Les dirigeants turcs affirment que la sécurité européenne est tout simplement inconcevable sans la Turquie. Erdogan appuie cette position sur des chiffres concrets : la Turquie possède la deuxième armée la plus importante de l’OTAN avec 355 000 soldats, soit nettement plus que la France (202 000) ou le Royaume-Uni (141 000). C’est une armée aguerrie, forte d’une expérience opérationnelle concrète acquise dans diverses zones de conflit, de la Syrie et la Libye au soutien apporté à l’Ukraine.
Qu’est-ce qui distingue la politique étrangère turque de l’approche européenne ?
La Turquie pratique déjà ce que l'Europe recherche seulement maintenant : l'autonomie stratégique. Cette indépendance découle de sa situation géographique et de sa puissance militaire. Ankara contrôle l'accès à la mer Noire par les détroits du Bosphore et des Dardanelles et projette sa puissance jusqu'au Caucase du Sud et au Moyen-Orient.
La politique étrangère turque se caractérise par un exercice d'équilibriste pragmatique. Si Ankara soutient l'Ukraine en lui fournissant des armes et en défend l'intégrité territoriale, elle entretient simultanément des relations commerciales fructueuses avec la Russie. Cet exercice d'équilibriste permet à la Turquie de se présenter comme un médiateur impartial auprès des belligérants, tout en participant aux réunions de la « coalition des volontaires », qui discute des garanties de sécurité militaire pour l'Ukraine.
Quel rôle joue l'accord sur les Eurofighter dans les relations germano-turques ?
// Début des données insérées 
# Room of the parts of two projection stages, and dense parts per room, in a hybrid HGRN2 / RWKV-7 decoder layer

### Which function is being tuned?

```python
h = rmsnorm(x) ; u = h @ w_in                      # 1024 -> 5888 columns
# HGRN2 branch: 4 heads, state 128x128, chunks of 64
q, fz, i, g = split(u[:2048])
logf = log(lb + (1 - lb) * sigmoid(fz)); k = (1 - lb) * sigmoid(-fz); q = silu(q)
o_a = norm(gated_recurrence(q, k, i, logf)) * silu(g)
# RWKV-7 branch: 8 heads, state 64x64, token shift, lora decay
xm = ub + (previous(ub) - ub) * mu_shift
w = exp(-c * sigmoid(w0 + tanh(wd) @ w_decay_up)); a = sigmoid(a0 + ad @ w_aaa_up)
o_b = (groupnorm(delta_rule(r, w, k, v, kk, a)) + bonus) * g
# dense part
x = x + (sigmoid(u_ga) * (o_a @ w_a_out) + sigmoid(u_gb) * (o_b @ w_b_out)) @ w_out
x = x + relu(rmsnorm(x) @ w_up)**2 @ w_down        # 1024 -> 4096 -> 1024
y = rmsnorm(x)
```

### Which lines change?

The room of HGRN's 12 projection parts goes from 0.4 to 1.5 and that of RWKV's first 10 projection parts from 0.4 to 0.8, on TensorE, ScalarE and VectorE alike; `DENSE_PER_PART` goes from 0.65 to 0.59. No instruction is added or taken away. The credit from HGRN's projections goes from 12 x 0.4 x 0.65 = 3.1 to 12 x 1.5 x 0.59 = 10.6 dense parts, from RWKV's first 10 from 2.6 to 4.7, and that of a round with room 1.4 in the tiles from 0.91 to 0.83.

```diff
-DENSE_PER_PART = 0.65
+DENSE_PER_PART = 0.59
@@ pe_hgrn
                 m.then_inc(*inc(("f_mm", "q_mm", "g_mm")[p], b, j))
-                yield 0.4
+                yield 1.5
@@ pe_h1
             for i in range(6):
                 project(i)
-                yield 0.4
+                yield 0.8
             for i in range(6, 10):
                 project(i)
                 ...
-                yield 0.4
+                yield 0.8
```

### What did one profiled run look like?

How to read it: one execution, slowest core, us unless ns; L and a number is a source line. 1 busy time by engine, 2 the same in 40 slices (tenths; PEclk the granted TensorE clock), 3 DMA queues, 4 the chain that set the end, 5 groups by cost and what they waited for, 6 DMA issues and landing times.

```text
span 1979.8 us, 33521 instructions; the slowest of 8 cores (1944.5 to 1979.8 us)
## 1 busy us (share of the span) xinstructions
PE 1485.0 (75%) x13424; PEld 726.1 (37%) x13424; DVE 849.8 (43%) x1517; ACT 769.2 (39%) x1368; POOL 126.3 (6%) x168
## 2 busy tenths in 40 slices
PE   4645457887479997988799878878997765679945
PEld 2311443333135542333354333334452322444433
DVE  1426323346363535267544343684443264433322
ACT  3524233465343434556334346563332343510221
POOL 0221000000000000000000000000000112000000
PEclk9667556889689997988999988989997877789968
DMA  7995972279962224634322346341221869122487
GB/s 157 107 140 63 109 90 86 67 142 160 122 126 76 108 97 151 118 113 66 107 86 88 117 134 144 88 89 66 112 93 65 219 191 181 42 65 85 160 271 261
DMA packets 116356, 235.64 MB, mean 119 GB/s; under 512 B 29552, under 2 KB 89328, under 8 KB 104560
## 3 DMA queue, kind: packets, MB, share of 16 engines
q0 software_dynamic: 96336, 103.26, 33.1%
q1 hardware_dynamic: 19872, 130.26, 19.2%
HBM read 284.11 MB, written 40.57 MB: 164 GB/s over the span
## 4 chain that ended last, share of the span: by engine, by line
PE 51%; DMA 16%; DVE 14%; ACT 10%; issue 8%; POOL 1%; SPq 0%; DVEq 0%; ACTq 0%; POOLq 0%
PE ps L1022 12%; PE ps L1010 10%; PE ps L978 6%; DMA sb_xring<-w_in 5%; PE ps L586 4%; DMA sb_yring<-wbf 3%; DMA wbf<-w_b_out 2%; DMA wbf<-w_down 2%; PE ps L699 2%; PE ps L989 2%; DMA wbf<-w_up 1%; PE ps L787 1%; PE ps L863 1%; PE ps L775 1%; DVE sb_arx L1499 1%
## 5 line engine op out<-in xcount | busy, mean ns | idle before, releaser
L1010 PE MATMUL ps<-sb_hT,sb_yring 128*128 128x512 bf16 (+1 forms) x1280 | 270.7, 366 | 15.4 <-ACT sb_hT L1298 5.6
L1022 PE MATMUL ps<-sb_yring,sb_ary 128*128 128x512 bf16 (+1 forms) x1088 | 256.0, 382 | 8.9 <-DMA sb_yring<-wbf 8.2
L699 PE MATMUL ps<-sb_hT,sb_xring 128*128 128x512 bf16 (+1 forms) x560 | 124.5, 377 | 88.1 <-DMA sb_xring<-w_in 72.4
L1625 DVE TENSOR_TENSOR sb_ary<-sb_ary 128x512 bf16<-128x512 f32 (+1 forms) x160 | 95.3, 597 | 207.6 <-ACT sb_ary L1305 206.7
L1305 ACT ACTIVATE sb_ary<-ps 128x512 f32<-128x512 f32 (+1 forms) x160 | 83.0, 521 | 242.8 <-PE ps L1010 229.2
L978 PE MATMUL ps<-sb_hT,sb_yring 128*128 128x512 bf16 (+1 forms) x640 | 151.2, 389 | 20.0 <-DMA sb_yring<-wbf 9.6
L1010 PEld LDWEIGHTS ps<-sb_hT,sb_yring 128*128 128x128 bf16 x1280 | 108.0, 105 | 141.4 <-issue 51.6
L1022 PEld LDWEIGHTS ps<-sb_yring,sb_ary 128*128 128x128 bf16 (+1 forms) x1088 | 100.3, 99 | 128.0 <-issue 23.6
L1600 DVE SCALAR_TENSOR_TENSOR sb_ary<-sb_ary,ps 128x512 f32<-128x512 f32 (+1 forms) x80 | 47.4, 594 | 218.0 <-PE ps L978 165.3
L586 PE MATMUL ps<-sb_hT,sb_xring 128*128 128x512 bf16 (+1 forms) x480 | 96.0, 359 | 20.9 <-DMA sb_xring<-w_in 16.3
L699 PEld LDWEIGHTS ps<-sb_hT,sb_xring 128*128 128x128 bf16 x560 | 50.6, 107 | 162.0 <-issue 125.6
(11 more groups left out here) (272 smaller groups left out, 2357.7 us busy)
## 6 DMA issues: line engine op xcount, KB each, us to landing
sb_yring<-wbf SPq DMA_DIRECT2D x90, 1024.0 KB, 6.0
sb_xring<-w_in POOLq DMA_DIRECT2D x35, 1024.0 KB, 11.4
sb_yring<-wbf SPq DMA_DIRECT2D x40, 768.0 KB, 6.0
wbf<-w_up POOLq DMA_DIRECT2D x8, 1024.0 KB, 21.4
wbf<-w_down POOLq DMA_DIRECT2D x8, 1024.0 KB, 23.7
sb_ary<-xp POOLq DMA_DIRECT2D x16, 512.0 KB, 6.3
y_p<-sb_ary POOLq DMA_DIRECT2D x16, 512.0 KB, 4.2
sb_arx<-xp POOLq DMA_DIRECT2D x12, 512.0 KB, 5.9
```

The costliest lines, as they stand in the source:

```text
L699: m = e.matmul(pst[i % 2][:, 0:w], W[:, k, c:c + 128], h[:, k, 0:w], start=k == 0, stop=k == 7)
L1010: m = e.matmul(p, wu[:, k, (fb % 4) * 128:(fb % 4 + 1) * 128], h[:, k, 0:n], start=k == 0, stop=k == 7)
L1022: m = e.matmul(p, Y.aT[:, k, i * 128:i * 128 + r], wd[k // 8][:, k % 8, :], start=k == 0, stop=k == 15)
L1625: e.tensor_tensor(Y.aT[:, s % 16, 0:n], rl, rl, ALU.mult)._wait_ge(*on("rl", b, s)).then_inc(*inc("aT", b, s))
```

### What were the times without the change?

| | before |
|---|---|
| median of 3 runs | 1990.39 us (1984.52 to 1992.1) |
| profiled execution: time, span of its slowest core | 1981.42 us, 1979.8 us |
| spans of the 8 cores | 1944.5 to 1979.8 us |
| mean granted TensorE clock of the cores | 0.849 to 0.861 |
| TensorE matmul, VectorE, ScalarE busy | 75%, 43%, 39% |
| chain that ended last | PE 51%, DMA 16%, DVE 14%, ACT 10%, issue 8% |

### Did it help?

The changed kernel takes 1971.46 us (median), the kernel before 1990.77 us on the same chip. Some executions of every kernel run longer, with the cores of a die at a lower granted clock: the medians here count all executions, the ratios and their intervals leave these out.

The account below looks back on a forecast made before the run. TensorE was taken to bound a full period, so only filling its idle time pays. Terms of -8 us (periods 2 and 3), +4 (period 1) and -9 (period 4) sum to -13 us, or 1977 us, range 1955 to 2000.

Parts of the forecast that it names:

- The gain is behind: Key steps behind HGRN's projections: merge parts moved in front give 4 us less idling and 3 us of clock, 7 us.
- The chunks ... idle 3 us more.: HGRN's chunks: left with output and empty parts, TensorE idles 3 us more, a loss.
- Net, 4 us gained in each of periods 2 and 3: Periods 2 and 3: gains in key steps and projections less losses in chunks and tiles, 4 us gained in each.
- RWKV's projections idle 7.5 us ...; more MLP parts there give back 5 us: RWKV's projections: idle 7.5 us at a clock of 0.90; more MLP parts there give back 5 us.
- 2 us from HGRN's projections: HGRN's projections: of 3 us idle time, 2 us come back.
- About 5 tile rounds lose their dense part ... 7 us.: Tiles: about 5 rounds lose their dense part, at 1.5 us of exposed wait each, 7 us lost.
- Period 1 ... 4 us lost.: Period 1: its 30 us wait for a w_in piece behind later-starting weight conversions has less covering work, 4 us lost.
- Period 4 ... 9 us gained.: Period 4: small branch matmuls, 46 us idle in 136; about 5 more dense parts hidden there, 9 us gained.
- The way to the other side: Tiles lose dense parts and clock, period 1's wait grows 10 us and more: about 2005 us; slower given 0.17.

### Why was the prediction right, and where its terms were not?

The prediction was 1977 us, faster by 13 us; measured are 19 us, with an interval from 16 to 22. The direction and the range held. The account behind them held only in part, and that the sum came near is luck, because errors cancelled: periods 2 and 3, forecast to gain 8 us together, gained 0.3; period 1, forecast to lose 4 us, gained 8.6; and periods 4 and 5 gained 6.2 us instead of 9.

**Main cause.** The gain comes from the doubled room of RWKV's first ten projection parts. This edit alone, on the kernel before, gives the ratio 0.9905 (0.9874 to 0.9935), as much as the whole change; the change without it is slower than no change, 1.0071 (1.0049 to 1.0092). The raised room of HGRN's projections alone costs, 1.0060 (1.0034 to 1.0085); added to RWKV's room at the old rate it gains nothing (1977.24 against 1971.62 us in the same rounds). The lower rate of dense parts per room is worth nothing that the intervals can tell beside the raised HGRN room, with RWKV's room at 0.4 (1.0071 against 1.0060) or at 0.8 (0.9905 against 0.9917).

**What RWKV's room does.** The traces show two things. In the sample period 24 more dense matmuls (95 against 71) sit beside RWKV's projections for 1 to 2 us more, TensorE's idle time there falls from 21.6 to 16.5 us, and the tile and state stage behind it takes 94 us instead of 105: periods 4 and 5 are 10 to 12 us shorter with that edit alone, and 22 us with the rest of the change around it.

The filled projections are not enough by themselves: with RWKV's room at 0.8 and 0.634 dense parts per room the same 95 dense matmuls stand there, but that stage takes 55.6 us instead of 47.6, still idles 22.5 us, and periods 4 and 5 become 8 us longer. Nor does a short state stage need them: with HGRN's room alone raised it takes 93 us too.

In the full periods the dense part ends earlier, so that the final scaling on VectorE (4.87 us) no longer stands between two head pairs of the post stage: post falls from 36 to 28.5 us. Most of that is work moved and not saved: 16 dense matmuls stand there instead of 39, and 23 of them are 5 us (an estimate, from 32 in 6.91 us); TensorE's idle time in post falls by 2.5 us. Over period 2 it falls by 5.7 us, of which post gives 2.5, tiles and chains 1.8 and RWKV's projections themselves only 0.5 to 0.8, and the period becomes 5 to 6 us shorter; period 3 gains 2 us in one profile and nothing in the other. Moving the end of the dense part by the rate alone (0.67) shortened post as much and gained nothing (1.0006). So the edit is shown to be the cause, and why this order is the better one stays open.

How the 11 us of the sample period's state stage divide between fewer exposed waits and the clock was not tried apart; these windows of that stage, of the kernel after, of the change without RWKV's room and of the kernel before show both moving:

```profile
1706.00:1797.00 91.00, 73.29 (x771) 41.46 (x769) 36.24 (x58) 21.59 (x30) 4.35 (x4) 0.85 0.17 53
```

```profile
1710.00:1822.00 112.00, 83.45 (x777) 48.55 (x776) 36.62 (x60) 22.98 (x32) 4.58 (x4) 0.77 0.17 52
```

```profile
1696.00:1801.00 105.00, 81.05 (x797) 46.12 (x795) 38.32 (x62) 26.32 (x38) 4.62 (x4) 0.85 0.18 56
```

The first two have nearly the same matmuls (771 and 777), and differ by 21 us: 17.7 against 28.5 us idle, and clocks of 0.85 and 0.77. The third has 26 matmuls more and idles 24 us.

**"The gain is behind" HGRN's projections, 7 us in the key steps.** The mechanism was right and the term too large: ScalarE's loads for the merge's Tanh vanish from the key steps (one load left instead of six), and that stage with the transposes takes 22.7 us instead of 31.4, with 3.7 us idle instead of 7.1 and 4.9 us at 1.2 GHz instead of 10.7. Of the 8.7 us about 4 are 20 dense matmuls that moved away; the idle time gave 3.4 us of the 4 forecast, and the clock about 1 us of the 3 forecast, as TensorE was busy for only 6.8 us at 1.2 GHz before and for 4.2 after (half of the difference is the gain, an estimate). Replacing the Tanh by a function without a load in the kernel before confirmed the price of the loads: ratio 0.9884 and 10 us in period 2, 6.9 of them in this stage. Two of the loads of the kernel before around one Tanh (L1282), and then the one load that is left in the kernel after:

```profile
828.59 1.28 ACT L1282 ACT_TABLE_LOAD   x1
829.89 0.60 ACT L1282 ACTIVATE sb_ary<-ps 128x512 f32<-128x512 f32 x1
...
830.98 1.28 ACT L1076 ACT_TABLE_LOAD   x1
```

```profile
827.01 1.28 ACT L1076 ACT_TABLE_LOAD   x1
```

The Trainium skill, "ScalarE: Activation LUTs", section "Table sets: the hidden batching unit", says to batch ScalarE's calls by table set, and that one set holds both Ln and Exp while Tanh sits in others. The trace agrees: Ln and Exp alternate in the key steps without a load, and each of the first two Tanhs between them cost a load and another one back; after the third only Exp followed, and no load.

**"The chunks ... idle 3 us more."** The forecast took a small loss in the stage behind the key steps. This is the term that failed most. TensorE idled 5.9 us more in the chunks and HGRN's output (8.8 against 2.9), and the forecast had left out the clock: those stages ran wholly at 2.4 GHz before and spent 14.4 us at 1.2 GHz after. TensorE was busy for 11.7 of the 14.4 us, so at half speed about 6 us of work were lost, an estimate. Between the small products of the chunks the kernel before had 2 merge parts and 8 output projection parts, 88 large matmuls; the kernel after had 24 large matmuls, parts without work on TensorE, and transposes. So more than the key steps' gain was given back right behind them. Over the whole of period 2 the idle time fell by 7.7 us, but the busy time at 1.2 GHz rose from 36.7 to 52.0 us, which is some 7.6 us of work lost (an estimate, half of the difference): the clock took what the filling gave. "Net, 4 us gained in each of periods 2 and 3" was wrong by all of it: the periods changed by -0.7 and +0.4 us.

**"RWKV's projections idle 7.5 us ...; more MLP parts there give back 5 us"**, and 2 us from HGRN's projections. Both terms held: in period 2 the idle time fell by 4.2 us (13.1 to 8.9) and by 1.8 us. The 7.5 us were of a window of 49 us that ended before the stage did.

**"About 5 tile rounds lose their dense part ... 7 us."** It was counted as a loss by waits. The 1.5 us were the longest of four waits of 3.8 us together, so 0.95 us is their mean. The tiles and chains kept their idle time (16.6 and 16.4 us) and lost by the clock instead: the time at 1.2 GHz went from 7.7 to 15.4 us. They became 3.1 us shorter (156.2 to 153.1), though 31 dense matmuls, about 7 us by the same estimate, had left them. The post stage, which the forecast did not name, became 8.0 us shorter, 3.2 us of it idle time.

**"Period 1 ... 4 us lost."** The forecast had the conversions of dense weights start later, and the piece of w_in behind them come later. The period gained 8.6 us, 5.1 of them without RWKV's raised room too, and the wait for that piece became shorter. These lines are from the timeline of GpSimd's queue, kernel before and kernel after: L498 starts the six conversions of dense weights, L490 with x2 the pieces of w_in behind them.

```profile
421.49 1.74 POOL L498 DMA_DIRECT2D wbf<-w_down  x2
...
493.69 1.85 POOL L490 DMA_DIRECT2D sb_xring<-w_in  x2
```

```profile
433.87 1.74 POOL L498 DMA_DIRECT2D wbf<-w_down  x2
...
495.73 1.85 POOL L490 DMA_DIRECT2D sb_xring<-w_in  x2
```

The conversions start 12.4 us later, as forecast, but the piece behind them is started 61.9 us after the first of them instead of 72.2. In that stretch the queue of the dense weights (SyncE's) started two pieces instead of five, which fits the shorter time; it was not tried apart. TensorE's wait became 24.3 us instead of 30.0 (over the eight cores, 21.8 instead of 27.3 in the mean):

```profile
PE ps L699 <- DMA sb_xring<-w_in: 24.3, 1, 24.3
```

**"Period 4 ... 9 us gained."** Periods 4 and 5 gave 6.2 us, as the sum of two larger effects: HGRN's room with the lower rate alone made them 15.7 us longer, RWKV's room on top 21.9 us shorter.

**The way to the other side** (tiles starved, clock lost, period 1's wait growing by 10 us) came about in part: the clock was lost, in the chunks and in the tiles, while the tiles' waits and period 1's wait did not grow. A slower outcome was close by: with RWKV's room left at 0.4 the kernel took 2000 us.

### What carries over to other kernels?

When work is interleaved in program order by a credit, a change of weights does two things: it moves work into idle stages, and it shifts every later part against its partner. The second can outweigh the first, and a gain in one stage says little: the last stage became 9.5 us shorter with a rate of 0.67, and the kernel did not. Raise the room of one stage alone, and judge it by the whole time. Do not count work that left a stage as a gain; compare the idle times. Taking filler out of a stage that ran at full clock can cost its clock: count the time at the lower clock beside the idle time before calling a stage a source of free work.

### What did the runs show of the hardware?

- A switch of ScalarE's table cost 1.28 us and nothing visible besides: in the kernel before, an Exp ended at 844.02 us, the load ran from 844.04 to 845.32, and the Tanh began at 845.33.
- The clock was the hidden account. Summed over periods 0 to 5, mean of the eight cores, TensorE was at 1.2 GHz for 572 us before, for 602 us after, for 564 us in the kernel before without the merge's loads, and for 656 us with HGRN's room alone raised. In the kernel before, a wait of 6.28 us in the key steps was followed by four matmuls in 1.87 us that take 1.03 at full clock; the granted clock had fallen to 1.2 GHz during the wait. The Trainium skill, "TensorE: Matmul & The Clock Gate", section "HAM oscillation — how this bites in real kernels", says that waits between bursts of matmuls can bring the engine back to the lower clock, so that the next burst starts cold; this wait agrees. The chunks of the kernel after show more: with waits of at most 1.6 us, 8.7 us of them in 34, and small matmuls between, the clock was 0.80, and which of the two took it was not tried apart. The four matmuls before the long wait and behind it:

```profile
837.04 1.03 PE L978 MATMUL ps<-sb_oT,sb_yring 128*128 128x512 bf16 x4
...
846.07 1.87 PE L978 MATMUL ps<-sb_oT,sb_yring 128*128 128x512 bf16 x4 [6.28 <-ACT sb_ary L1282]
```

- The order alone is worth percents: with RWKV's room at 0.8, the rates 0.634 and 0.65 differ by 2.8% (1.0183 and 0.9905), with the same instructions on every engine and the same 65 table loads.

La vente de 40 avions de chasse Eurofighter Typhoon à la Turquie, approuvée en juillet 2025, marque un tournant majeur dans la politique allemande à l'égard de ce pays. Après plus de deux ans d'hésitation, le gouvernement allemand, sous la direction du chancelier Friedrich Merz, a donné son feu vert à cette transaction, malgré la condamnation, peu de temps auparavant, par un tribunal turc, du maire d'Istanbul, Ekrem İmamoğlu, un critique virulent d'Erdogan, à une peine de prison.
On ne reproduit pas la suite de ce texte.